Desde sempre que me lembro do seu mexer invisível dos cordelinhos da família, muitas vezes incómodo, porque tocava o obrigatório, em vez do desejado.
No Natal, era "obrigatório" ir lá almoçar; em cada aniversário, era "obrigatório" reunir a família. E a "obrigação" tornava-se rotina subtil e intrínseca, raramente contestada.

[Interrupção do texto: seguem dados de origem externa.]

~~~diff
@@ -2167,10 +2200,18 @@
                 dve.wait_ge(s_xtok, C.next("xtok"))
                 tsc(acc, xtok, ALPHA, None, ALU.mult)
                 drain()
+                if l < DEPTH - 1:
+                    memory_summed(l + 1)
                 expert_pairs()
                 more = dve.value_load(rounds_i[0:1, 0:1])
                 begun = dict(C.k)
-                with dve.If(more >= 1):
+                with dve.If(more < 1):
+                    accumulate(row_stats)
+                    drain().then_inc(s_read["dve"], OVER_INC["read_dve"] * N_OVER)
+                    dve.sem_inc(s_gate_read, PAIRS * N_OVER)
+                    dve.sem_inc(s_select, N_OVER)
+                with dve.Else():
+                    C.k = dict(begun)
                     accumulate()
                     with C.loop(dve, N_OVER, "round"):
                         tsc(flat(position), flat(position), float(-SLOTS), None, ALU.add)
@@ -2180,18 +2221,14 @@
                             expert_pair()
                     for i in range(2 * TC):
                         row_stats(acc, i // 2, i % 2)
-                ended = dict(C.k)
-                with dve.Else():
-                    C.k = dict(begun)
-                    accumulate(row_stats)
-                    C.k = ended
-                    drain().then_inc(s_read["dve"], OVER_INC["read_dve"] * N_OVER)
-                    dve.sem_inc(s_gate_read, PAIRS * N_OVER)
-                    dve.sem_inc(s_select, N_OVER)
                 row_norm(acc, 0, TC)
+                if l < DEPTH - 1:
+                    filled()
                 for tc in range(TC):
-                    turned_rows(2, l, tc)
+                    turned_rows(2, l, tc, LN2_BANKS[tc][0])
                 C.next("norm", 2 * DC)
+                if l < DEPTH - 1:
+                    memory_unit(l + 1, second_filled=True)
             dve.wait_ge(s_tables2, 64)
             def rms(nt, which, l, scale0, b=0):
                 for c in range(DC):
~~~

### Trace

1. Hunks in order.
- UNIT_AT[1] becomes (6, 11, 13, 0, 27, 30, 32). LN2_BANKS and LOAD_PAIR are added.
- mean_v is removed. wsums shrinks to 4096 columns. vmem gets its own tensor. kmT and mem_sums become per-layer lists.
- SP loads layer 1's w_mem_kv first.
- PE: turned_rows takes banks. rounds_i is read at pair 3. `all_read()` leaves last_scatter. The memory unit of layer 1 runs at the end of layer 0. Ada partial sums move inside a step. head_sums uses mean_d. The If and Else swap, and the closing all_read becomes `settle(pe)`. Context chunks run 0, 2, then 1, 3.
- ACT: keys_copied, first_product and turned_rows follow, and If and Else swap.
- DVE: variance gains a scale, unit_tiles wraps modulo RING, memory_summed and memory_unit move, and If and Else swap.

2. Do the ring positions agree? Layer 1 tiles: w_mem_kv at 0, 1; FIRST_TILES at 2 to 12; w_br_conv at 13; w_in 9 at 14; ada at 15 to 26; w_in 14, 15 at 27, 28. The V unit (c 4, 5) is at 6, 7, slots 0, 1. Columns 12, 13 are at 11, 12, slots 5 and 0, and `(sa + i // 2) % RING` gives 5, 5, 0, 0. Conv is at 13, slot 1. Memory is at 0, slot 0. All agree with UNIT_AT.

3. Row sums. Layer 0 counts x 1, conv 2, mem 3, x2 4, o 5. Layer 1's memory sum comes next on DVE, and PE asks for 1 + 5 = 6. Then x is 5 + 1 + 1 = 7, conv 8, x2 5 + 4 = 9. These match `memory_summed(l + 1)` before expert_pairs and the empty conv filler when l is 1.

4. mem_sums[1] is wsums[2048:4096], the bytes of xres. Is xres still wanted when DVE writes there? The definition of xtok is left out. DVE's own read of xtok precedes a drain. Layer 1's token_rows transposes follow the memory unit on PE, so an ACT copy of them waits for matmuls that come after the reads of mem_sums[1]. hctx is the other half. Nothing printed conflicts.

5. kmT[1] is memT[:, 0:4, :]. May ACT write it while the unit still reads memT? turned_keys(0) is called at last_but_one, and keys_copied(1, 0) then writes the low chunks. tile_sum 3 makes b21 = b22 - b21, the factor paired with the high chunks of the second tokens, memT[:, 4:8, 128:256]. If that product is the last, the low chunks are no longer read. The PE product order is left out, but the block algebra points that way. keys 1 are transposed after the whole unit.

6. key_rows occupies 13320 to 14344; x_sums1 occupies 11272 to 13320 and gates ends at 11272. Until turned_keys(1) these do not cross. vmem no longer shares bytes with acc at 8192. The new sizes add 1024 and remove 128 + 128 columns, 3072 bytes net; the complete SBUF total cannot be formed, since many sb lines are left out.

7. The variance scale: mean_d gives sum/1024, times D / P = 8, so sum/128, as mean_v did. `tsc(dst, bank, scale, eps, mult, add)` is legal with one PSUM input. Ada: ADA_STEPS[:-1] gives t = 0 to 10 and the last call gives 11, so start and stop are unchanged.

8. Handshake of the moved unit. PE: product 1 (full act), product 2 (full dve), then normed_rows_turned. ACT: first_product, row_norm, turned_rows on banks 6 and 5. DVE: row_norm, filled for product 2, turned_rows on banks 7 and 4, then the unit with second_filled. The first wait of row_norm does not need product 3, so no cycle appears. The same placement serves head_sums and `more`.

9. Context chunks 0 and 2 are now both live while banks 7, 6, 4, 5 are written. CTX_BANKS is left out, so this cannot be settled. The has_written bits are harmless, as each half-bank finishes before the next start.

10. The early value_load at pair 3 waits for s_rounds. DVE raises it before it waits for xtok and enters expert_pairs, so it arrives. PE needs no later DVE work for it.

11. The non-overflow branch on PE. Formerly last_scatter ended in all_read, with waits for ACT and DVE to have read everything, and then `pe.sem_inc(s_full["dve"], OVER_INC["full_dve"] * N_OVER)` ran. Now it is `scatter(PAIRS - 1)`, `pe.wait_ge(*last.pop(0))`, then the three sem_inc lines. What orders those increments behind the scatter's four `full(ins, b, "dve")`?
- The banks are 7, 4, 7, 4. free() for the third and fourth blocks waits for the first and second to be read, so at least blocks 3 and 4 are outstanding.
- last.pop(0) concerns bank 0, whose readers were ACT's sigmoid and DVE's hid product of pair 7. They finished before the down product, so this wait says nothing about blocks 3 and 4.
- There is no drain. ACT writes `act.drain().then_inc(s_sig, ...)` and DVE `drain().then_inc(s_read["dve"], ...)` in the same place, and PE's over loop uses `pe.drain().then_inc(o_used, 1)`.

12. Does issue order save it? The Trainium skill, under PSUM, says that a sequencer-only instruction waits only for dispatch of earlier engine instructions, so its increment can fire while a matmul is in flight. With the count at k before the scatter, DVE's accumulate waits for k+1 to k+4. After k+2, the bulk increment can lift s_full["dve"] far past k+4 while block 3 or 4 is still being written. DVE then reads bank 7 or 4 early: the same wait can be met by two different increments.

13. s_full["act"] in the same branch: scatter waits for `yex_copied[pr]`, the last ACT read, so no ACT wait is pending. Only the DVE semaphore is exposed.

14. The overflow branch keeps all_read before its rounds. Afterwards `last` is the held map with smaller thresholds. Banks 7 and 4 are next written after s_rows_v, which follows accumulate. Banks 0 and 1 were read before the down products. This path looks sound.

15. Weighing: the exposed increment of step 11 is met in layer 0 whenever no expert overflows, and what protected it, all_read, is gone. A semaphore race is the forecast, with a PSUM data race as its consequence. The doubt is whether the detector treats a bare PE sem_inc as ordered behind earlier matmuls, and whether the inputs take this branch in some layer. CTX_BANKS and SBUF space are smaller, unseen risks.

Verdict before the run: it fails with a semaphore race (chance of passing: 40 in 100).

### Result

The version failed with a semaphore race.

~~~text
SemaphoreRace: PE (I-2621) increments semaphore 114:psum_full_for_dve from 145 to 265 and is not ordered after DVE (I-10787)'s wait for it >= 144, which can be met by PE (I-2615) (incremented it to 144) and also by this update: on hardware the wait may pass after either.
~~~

Aquele "quando é que eu vos vejo?" pleno de dependência de terceiros, por imobilidade involuntária e causada pela velhice, doía-me, mas raramente lho mostrava, tentando antes minimizar o problema com a loucura do dia-a-dia, que não me possibilitava ir lá a casa todos os dias, nem mesmo todas as semanas.
E os cuidados com "o menino", como se eu fosse uma mãe inexperiente ou irresponsável...
E as "desculpas" por gostar tanto de nós, que raiava a obsessão.
E porque não consigo aceitar que este fim era inevitável? Se até estava anunciado
há muito? Alguém me disse que nunca se supera a morte dos avós, porque é uma falha irreparável e o fim de uma geração. No meu caso, a minha avó era mais que isso: foi minha segunda mãe (e minha primeira até aos 4 anos), e faz falta para manter unida esta pequeníssima família, de que tenho tão pouco orgulho.
Só passou um mês e meio e o castelo de cartas desmoronou-se totalmente.
Fazes-me falta, Vó.
(ainda não consegui desatar a totalidade do nó, faltam algumas pontas...)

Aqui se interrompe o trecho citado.